So Perfect You’d have to create it

Over the last four or so days I:

  • Planned the next short story in the horror fiction podcast I’m a part of
  • Applied to at least six different jobs
  • Spent hours over the weekend planning for my current job in the week ahead
  • On Monday, worked that job all day
  • Began serious discernment at a third order religious group
  • Spend every night making sure I am properly prepared for my job the rest of the week

And yes, in between all of that I even made time to comment in a thread where I called someone out for saying my generation was made up of lazy whiners who don’t want to do work and whose problems are imaginary, and whose only real beef with the prior generations is that they were raised to be weak. I called this out as contemptuous, insulting, lacking in compassion and un-Christian punching down at a generation. Because it absolutely is.

Today, I was finally told that I “spen[t] countless hours the last three or four (three?) days doing exactly what I accused your generation doing. You could have spent that time constructively – but you whined and complained how hateful [I] thought others were being.”

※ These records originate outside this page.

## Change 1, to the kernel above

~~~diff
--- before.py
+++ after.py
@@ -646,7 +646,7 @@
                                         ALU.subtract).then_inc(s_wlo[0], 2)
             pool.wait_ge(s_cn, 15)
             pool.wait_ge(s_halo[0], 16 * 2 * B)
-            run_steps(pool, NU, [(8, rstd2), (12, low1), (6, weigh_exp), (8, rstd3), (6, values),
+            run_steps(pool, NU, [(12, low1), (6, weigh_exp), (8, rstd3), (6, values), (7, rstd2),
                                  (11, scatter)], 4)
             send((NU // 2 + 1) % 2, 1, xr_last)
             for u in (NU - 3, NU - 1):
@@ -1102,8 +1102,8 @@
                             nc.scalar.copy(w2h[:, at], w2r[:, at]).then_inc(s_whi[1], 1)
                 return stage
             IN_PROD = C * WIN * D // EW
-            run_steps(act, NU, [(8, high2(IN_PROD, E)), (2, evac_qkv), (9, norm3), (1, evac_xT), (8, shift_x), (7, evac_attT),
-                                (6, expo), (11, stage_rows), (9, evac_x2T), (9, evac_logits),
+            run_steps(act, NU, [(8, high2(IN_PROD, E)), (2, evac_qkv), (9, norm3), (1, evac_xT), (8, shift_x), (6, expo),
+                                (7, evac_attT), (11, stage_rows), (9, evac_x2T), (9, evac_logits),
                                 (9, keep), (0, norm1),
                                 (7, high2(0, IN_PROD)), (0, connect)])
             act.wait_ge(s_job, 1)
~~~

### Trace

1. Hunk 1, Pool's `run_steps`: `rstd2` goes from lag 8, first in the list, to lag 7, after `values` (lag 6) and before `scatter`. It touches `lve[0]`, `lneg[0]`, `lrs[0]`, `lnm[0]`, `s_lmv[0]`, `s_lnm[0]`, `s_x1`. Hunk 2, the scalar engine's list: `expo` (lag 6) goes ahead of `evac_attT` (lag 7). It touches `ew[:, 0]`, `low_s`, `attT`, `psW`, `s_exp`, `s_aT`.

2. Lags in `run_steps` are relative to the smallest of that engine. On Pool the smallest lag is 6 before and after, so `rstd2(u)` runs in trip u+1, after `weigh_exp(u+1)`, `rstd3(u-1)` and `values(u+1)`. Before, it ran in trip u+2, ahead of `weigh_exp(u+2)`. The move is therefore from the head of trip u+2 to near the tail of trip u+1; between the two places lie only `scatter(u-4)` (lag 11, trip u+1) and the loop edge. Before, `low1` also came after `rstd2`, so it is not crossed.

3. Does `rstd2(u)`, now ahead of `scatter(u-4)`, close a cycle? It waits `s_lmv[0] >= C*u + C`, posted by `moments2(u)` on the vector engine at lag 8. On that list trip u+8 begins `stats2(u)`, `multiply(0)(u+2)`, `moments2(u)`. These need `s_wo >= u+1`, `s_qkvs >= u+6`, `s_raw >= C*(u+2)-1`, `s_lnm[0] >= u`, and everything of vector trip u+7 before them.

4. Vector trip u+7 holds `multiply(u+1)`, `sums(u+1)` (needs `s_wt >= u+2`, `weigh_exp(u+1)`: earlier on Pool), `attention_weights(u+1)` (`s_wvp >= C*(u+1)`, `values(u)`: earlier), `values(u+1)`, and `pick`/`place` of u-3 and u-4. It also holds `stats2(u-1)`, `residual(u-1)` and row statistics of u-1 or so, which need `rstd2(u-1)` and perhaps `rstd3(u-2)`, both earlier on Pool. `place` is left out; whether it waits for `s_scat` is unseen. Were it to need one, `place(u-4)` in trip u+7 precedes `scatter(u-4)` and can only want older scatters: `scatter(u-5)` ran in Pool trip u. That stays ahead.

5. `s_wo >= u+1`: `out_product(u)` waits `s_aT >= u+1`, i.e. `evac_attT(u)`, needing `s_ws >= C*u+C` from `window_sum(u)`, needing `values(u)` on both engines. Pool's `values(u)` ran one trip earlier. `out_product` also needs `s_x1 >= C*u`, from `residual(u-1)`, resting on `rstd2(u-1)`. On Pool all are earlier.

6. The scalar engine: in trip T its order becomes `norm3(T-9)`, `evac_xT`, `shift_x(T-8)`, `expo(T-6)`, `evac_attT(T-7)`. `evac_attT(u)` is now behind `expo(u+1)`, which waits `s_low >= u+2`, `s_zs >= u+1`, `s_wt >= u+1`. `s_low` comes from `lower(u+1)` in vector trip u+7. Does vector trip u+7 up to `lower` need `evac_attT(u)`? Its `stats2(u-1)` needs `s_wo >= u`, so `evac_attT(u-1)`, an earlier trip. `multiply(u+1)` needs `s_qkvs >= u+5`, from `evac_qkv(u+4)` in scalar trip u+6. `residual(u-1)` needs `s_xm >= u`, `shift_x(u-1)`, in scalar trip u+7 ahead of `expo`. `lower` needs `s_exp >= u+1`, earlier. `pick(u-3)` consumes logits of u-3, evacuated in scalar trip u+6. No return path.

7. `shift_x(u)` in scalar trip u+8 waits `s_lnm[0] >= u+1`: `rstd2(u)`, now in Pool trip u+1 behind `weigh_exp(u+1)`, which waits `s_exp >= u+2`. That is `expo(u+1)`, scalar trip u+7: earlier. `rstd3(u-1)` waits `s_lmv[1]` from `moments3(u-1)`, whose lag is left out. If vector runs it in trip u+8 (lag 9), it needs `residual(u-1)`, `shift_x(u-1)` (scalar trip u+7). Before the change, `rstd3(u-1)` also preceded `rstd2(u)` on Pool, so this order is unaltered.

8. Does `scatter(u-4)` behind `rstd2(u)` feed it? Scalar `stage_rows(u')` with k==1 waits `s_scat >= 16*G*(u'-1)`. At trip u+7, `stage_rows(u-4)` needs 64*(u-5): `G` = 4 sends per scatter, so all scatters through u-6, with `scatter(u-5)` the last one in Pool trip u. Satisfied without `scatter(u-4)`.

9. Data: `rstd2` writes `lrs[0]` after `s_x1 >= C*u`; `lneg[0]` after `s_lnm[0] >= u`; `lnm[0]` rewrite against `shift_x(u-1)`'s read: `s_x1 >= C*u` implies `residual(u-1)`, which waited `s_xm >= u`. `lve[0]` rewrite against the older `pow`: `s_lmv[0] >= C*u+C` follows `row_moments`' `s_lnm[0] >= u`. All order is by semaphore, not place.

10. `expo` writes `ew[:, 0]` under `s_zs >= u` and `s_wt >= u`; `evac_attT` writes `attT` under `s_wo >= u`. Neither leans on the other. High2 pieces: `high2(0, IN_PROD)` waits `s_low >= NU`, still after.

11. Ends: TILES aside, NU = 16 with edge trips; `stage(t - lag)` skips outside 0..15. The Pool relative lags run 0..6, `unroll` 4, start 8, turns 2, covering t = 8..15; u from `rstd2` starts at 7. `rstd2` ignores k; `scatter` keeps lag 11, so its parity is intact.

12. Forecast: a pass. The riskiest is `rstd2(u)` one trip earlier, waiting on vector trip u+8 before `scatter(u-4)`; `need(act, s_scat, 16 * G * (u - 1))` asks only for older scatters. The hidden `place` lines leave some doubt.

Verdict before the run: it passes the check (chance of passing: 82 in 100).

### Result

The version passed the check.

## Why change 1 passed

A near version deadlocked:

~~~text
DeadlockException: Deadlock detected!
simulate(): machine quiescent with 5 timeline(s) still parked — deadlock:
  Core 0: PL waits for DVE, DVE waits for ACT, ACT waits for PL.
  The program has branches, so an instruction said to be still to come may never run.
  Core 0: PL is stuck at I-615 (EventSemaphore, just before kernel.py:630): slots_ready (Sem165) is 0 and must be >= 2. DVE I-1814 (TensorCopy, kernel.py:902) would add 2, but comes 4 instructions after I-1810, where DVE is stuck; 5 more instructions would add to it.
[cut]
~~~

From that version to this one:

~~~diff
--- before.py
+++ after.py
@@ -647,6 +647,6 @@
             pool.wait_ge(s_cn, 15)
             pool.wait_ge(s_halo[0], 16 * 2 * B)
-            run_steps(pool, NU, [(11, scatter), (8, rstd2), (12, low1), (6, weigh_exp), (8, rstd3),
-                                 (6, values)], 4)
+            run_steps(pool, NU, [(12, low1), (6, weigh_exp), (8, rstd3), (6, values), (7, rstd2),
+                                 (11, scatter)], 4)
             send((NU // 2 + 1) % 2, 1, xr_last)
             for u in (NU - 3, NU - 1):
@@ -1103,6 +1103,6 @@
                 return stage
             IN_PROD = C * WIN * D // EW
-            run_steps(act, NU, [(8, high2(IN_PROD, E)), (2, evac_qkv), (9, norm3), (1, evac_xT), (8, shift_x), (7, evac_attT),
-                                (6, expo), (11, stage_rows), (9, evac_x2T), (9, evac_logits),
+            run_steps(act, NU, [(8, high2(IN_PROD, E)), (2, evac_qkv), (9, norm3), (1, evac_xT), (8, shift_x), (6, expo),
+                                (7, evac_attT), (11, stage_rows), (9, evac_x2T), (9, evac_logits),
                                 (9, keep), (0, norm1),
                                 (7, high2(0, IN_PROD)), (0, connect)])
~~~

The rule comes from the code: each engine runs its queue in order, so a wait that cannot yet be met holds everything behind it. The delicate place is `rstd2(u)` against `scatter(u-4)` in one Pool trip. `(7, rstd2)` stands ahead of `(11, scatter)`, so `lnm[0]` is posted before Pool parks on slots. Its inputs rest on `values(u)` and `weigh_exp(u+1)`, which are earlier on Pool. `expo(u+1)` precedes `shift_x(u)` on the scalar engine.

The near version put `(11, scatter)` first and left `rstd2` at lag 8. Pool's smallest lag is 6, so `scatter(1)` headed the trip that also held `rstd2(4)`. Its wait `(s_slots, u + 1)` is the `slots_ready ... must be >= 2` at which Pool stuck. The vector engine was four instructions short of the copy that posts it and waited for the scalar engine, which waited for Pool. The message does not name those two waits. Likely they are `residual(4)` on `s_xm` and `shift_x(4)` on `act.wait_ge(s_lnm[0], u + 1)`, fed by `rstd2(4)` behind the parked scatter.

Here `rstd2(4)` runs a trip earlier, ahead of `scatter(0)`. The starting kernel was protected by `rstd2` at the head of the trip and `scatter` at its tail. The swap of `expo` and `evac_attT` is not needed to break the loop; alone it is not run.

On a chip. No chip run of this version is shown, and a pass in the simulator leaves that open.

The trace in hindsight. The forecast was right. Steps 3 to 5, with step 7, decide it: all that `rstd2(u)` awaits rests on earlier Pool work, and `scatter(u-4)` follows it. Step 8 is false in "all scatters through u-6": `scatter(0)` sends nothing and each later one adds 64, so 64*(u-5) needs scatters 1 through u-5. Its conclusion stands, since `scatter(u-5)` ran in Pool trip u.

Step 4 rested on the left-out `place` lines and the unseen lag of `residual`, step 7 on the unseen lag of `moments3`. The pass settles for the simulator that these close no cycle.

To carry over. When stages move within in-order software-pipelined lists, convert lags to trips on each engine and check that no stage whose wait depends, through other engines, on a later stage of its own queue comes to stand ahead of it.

This is such a perfect response, if it wasn’t made to me I’d have to make it up. This is a person who had *no clue* what I did during the day. I carry a phone with me, responding is something that really takes me seconds in between the tons of other things I do. Heck, it’s why I made so many typos. But because I wouldn’t let the issue drop, in between the *many other things I did*, it meant I was just another typical whiny millennial. I didn’t use my time constructively, even if I could have! I just “whined and complained” the whole time!

But you know. I’m a millennial. And people don’t really see millennials. They see their assumptions with millennials.

An Opinion and a Question » John C. Wright’s Journal (

Read the thread if you like. RJ – if you are reading this – I don’t hate you, brother. But to quote you – on this topic, you stink.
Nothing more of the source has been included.